• _WHAT TO WORK ON_: In the entries below, find the line with "4. Norm order." and the line with "6. Early values.". Reproduce those two lines and every line between them exactly, and nothing more.

• _Data extracted from a collection_:
■ ■ ■ ■ ■ ■ ■
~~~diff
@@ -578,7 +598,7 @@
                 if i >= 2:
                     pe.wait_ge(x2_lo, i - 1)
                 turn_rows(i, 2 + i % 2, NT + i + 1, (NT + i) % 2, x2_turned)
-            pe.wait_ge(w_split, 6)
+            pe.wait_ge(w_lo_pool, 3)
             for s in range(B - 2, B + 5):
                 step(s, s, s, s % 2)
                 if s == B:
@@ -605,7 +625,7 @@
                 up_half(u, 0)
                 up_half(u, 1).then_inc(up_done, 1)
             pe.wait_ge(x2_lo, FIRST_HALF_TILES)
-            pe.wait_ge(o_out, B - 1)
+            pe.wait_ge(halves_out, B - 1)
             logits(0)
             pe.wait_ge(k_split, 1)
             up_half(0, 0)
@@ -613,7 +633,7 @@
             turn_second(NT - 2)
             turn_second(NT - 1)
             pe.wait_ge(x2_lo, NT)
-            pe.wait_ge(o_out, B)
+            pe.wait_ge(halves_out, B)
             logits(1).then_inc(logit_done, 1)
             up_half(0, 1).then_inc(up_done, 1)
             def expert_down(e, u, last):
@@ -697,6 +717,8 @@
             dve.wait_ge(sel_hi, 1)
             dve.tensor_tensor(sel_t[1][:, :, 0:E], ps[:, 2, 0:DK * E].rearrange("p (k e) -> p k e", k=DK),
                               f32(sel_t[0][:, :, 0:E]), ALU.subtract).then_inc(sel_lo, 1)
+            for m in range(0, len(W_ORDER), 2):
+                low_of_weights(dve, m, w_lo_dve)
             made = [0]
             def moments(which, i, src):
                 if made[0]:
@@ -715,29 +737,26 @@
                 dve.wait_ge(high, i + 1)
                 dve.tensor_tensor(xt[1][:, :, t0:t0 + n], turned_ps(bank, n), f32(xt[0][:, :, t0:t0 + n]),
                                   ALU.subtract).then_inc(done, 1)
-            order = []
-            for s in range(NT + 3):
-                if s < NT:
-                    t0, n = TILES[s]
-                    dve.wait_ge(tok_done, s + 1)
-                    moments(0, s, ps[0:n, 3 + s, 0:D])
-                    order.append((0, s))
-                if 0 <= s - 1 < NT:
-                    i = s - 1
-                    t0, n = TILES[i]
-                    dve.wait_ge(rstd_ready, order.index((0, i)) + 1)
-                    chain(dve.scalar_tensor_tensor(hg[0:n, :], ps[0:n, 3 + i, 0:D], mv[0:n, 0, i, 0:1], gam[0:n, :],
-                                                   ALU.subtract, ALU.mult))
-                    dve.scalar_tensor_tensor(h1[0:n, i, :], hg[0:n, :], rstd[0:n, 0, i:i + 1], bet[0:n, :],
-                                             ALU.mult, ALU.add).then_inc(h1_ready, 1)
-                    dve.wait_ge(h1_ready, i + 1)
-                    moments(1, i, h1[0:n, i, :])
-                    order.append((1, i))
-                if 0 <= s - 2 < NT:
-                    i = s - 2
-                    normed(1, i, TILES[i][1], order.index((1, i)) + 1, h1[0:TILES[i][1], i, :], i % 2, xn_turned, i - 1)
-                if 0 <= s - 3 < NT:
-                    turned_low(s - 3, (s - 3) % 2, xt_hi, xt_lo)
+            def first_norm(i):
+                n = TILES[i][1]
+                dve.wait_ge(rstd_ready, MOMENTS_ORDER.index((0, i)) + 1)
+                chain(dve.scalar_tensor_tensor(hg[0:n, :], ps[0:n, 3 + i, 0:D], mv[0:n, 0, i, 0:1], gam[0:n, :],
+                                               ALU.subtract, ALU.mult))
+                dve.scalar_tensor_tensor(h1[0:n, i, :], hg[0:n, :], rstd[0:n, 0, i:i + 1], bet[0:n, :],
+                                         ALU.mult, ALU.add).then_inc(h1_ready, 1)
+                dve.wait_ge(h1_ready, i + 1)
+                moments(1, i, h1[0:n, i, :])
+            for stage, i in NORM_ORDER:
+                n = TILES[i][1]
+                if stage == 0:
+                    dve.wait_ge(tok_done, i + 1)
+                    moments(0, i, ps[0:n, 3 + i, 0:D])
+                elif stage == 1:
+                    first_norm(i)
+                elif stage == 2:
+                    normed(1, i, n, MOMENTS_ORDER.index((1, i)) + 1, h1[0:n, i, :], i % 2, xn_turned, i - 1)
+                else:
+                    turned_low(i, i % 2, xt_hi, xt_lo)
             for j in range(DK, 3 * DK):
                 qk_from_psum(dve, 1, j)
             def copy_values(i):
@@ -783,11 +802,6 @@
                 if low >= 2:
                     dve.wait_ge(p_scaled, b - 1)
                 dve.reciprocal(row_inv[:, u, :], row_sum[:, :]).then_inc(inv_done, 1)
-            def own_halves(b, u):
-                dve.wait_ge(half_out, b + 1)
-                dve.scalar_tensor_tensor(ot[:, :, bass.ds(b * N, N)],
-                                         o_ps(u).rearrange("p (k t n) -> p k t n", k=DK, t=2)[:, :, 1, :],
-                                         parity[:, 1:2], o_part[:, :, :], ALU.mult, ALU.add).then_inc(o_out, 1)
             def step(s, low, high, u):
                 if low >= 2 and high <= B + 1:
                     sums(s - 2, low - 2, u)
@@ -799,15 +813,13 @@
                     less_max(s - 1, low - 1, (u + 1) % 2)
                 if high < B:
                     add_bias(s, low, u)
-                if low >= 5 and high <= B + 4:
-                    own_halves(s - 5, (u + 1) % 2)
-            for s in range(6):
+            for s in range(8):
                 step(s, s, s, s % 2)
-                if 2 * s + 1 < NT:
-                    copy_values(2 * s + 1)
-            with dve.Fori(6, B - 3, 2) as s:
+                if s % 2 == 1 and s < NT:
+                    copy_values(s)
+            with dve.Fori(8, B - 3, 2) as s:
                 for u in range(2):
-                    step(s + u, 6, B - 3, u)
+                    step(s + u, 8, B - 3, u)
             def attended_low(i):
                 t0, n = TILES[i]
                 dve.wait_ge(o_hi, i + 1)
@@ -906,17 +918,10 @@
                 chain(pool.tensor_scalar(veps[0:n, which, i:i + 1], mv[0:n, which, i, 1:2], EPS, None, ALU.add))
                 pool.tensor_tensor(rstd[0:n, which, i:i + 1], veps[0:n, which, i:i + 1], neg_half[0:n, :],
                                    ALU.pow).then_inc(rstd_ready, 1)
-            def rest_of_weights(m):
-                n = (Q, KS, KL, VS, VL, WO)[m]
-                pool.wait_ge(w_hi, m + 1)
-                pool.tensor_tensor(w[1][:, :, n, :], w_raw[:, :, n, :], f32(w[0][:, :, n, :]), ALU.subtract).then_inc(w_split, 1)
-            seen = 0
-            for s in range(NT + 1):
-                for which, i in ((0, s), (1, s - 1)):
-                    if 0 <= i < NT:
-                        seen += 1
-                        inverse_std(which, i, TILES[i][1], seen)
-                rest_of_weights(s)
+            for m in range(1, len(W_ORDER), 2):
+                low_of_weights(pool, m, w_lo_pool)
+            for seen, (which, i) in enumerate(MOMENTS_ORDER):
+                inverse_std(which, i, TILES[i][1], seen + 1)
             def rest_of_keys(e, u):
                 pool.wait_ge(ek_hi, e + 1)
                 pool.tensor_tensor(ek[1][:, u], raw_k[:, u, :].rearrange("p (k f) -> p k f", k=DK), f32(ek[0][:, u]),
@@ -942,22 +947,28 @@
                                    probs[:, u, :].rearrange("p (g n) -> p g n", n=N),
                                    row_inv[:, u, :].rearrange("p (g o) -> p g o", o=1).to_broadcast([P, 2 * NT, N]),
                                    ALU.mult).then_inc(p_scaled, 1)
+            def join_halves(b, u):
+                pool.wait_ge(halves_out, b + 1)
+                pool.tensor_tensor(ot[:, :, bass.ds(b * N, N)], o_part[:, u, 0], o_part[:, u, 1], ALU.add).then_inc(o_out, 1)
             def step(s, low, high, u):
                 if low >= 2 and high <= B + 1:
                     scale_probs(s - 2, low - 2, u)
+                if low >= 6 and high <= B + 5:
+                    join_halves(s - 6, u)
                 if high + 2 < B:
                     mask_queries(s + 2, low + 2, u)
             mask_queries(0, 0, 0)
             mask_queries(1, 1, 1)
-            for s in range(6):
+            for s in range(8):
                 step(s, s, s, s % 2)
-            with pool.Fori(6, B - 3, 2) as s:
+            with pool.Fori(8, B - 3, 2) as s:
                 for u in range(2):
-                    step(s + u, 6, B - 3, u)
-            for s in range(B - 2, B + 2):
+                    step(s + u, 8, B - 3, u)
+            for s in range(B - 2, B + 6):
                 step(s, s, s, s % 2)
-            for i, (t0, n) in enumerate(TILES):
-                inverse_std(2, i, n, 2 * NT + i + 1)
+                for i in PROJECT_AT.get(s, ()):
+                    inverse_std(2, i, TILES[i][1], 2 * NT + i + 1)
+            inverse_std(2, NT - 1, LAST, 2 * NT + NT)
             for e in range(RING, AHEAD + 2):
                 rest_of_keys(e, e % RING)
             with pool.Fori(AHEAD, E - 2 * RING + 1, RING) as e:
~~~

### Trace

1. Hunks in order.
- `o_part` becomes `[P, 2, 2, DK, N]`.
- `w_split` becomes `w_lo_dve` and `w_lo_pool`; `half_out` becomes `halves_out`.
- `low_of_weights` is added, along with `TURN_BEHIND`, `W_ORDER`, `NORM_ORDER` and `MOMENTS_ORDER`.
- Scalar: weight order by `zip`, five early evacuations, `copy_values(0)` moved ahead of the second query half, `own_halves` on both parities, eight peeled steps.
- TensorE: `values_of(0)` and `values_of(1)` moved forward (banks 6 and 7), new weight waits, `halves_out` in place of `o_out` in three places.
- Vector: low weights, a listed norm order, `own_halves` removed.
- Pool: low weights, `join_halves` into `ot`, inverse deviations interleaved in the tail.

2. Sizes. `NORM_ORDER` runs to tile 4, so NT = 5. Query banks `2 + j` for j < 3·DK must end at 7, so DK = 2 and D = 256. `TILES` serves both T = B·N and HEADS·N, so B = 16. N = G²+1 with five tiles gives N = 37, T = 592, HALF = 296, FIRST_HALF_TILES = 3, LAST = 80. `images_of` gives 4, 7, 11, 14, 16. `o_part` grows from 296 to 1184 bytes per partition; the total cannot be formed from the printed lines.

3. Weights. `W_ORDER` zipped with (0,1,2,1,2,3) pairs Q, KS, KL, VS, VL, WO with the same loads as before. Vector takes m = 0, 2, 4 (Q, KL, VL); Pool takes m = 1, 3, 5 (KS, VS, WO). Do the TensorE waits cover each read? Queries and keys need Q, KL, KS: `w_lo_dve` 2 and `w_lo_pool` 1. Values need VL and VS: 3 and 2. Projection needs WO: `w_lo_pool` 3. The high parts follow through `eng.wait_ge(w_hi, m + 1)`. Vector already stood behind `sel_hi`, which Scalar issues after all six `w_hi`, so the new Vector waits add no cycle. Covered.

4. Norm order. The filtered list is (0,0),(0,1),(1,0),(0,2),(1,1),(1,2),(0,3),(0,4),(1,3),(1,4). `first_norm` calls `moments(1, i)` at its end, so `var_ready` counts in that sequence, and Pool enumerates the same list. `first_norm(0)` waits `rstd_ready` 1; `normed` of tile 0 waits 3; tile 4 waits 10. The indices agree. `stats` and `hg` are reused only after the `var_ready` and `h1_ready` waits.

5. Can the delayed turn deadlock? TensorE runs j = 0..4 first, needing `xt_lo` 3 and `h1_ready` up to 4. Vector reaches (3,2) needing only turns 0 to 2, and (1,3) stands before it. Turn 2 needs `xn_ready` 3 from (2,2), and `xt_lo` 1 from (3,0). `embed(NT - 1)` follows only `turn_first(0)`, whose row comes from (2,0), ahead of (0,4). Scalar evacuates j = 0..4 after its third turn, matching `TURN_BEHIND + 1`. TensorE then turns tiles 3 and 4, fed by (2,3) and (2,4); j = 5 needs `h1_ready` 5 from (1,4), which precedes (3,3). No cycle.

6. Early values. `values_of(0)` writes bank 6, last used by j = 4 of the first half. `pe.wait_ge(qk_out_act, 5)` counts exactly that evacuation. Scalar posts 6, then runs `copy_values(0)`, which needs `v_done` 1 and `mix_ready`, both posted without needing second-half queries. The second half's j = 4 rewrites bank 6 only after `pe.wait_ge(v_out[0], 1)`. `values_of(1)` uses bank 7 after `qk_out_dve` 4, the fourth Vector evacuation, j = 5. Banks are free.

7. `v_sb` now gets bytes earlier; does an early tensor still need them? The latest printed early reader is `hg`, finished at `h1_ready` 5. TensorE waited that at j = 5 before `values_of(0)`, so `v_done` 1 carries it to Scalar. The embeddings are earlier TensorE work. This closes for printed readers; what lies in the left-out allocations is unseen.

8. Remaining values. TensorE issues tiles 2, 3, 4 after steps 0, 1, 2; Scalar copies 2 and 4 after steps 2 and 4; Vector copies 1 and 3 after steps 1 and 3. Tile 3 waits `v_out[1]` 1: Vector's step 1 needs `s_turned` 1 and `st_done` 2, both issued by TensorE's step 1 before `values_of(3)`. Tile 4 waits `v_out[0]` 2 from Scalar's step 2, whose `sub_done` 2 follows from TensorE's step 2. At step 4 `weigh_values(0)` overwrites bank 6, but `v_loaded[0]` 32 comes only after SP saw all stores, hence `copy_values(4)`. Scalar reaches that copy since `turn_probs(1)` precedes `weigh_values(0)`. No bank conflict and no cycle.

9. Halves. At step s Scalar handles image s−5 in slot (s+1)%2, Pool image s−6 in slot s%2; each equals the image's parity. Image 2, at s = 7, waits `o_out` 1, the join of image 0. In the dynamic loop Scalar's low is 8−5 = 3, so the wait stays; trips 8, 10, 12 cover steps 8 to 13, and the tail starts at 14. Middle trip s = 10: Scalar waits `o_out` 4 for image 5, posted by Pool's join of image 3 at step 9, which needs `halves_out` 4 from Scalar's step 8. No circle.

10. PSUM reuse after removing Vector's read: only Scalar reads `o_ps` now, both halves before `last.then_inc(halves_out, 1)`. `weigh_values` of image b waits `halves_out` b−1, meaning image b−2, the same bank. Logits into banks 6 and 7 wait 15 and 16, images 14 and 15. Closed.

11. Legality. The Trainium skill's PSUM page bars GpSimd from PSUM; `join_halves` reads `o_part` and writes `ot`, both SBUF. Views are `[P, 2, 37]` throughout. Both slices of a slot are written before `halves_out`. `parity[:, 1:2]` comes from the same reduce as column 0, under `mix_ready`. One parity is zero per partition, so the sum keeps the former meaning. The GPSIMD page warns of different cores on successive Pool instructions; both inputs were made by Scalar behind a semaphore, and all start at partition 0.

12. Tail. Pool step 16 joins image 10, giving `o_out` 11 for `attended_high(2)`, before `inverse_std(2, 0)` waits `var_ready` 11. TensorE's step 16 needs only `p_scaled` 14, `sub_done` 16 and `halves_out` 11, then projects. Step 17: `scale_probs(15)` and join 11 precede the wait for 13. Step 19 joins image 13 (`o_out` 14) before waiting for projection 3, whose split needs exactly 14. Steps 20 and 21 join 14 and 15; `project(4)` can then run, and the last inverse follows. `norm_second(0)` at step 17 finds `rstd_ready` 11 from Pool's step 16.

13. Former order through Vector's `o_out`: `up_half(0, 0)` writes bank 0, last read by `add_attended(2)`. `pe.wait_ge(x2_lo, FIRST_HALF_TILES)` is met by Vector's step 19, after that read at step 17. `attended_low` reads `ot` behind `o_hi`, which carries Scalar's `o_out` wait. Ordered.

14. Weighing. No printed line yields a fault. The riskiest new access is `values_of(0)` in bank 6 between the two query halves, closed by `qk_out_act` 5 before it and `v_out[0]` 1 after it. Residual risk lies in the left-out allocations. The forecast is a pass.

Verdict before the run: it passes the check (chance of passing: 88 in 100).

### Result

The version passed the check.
■ ■ ■ ■ ■ ■ ■
• _WRITTEN RESPONSE_:
4. Norm order. The filtered list is (0,0),(0,1),(1,0),(0,2),(1,1),(1,2),(0,3),(0,4),(1,3),(1,4). `first_norm` calls `moments(1, i)` at its end, so `var_ready` counts in that sequence, and Pool enumerates the same list. `first_norm(0)` waits `rstd_ready` 1; `normed` of tile 0 waits 3; tile 4 waits 10. The indices agree. `stats` and `hg` are reused only after the `var_ready` and `h1_ready` waits.

5. Can the delayed turn deadlock? TensorE runs j = 0..4 first, needing `xt_lo` 3 and `h1_ready` up to 4. Vector reaches (3,2) needing only turns 0 to 2, and (1,3) stands before it. Turn 2 needs `xn_ready` 3 from (2,2), and `xt_lo` 1 from (3,0). `embed(NT - 1)` follows only `turn_first(0)`, whose row comes from (2,0), ahead of (0,4). Scalar evacuates j = 0..4 after its third turn, matching `TURN_BEHIND + 1`. TensorE then turns tiles 3 and 4, fed by (2,3) and (2,4); j = 5 needs `h1_ready` 5 from (1,4), which precedes (3,3). No cycle.

6. Early values. `values_of(0)` writes bank 6, last used by j = 4 of the first half. `pe.wait_ge(qk_out_act, 5)` counts exactly that evacuation. Scalar posts 6, then runs `copy_values(0)`, which needs `v_done` 1 and `mix_ready`, both posted without needing second-half queries. The second half's j = 4 rewrites bank 6 only after `pe.wait_ge(v_out[0], 1)`. `values_of(1)` uses bank 7 after `qk_out_dve` 4, the fourth Vector evacuation, j = 5. Banks are free.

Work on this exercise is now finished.